The job is to find each line of the records below that includes the word "recycled" and copy it.

DATA EXTRACTS:
-- Opening Marker --
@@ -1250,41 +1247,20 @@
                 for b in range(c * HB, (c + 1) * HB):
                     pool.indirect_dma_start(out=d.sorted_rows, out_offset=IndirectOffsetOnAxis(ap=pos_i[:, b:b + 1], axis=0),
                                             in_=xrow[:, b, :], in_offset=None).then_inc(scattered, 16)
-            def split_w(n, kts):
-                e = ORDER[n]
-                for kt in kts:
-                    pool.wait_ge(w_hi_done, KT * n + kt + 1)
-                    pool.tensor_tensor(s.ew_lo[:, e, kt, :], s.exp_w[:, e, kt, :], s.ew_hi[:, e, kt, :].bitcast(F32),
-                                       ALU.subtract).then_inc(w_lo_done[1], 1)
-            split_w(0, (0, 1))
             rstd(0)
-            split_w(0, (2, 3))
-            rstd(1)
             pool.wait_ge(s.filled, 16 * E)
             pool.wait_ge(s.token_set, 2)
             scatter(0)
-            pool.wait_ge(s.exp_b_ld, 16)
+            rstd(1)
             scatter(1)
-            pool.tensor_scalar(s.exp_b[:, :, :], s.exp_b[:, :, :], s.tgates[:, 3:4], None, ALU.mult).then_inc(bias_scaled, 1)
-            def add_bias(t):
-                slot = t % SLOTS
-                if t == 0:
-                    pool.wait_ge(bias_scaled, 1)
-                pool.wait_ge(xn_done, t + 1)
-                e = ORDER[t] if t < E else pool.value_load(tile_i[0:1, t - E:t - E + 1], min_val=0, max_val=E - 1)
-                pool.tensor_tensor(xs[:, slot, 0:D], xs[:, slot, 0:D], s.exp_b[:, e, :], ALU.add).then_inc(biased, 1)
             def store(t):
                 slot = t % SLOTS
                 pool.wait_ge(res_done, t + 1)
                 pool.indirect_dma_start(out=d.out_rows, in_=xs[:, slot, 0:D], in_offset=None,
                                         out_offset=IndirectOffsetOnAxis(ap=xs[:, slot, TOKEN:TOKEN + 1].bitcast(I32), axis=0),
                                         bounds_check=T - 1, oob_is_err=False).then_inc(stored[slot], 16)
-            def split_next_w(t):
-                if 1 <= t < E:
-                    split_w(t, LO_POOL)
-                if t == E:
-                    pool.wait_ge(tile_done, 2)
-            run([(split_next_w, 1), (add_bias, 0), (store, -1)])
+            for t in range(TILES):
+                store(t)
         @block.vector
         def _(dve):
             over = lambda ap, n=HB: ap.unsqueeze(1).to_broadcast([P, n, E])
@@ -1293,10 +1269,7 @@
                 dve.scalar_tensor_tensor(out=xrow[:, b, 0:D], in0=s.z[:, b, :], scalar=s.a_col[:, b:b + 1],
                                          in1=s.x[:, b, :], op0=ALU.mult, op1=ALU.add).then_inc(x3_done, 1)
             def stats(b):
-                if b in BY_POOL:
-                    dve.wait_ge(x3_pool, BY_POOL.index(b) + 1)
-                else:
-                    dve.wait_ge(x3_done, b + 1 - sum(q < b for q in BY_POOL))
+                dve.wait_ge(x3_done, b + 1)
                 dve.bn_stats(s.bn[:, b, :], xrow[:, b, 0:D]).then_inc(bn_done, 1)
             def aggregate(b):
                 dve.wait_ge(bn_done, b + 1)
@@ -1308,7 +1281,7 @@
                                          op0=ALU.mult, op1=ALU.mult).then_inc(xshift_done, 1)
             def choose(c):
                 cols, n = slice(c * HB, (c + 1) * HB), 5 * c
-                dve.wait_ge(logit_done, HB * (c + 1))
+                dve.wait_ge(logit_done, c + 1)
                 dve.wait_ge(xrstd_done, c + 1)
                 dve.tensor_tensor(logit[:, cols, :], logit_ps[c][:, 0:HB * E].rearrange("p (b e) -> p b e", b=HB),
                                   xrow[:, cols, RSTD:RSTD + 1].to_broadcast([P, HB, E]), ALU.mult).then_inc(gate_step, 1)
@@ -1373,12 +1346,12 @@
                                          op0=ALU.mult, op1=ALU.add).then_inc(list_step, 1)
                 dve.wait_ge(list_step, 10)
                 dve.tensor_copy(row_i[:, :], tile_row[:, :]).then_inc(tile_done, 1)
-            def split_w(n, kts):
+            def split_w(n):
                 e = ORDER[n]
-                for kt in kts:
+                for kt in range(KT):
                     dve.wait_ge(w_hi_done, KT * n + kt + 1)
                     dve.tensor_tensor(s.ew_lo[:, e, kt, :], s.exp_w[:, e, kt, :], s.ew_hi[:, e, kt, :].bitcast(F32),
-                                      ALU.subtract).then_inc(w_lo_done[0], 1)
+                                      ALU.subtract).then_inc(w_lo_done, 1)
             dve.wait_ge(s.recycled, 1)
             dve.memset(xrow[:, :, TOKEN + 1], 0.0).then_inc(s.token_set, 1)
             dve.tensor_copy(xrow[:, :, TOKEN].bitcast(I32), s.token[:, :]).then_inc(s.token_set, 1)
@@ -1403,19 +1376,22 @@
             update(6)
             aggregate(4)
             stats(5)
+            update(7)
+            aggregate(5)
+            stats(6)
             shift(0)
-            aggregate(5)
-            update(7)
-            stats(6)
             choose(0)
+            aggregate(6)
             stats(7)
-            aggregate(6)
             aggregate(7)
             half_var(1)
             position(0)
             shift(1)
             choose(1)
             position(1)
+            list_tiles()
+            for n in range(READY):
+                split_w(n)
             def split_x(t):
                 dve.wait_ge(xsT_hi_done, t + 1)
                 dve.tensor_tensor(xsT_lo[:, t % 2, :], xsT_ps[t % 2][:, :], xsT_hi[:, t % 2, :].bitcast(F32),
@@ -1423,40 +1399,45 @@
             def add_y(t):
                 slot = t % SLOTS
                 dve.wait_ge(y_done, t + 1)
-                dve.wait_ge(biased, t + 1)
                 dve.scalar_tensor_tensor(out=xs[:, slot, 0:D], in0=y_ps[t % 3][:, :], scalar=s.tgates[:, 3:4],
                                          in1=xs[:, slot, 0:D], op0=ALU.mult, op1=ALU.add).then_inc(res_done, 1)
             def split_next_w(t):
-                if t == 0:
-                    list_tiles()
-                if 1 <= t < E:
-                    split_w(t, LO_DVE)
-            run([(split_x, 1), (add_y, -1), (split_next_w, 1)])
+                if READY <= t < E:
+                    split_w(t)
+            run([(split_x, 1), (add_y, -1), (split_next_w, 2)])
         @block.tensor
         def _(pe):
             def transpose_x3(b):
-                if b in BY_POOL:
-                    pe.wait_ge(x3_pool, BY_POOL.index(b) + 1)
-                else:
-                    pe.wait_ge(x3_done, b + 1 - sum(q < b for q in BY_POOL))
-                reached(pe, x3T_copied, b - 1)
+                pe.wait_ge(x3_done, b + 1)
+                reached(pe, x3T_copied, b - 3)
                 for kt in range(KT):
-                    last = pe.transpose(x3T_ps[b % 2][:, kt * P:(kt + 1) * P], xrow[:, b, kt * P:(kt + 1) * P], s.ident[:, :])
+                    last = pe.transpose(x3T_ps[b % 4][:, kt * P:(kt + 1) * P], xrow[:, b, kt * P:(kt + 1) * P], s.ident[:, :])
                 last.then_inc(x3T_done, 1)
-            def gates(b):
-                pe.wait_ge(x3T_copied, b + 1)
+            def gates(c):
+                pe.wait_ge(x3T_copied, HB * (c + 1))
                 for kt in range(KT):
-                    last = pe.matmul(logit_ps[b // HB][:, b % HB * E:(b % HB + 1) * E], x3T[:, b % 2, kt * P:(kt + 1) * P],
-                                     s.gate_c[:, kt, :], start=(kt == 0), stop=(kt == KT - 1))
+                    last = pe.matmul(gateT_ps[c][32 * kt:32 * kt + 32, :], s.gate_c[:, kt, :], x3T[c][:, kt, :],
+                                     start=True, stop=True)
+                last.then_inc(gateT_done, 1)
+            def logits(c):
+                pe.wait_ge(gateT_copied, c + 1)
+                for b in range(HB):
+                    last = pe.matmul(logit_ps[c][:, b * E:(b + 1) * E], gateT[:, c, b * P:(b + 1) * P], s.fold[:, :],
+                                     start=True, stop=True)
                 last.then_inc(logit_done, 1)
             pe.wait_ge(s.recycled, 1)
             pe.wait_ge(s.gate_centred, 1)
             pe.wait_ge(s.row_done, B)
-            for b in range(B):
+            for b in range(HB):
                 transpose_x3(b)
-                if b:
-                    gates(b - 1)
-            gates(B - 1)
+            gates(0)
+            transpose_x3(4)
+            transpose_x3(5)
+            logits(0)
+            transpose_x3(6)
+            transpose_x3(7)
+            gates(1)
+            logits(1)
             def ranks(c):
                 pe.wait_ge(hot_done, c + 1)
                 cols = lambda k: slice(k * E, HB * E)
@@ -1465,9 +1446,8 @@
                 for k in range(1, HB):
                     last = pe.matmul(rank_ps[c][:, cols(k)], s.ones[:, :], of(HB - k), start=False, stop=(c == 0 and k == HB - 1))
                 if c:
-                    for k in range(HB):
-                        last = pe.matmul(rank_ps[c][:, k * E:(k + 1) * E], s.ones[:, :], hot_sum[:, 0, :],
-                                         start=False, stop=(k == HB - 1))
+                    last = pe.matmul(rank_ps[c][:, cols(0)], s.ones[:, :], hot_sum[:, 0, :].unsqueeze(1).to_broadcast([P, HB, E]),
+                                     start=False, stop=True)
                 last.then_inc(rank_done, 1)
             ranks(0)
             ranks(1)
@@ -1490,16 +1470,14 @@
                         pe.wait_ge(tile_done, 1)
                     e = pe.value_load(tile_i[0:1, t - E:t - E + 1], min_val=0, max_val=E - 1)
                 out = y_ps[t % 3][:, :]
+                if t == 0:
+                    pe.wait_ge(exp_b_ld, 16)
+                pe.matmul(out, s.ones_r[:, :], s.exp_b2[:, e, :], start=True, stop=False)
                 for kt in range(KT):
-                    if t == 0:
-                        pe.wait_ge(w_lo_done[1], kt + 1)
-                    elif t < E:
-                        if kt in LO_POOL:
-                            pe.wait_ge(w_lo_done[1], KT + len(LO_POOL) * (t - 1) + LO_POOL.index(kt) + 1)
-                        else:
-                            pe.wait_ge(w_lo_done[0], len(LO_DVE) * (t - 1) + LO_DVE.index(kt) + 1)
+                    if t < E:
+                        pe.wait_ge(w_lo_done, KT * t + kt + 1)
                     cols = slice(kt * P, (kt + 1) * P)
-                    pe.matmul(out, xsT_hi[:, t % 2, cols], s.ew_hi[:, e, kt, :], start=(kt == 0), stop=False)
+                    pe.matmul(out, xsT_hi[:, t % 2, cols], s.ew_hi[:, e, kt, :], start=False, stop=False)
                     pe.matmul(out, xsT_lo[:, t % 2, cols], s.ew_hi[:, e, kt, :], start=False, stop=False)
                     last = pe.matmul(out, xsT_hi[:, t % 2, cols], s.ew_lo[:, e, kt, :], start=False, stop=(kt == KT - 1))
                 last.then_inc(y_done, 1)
-- Closing Marker --
SOLUTION TO THIS EXERCISE:
             dve.wait_ge(s.recycled, 1)
             pe.wait_ge(s.recycled, 1)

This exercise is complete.